Curtis Stone’s Green Bean and Cherry Tomato Gratin
Curtis Stone’s Green Bean and Cherry Tomato Gratin is a delicious way to add vegetables to your diet.
Green Bean and Cherry Tomato Gratin
(Makes 8 servings)
- ½ cup macadamia nuts
- ½ cup panko bread crumbs
- 3 tablespoons olive oil
- 1 ½ lbs. green beans, ends trimmed and cut diagonally in half
- 3 medium shallots, thinly sliced (¾ cup)
- 2 tablespoons drained capers
- 1 ½ teaspoons finely grated lemon zest
- ⅓ cup extra-virgin olive oil
- 2 tablespoons fresh lemon juice
- 1 pound cherry tomatoes, halved
Directions
- Preheat oven to 400°
- In food processor, pulse nuts for 10 seconds, or until they resemble fine crumbs. In medium bowl, mix nuts, panko, and 2 tablespoons olive oil. Spread mixture on small baking sheet and toast in oven, stirring occasionally, for 4 minutes, or until golden. Set aside.

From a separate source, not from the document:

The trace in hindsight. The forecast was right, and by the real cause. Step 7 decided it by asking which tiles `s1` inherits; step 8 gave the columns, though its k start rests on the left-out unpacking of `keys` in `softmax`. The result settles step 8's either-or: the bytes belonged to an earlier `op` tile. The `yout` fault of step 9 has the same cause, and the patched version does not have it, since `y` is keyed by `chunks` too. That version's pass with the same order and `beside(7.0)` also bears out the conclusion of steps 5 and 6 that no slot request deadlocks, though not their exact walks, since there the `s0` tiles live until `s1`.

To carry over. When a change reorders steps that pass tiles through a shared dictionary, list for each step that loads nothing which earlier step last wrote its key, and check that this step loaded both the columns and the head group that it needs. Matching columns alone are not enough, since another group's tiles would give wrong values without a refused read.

- Meanwhile, bring large saucepan of water to boil over high heat. Add beans and cook 4 minutes, or until bright green and just tender. Drain and transfer beans to large bowl of ice water to cool completely, then drain well, pat dry, and transfer to large bowl.
- Heat medium saucepan over medium-low heat. Add remaining 1 tablespoon olive oil, then add shallots and sauté 2 minutes or until tender and pale golden. Add capers and lemon zest and cook 2 minutes, or until fragrant. Stir in extra-virgin olive oil and lemon juice and then add cherry tomatoes.
- Add tomato mixture to green beans. Season to taste with salt and pepper, and gently toss to mix. Transfer mixture to 9-inch baking dish. Sprinkle breadcrumb mixture over top.
- Bake gratin for about 12 minutes, or until heated through. Serve.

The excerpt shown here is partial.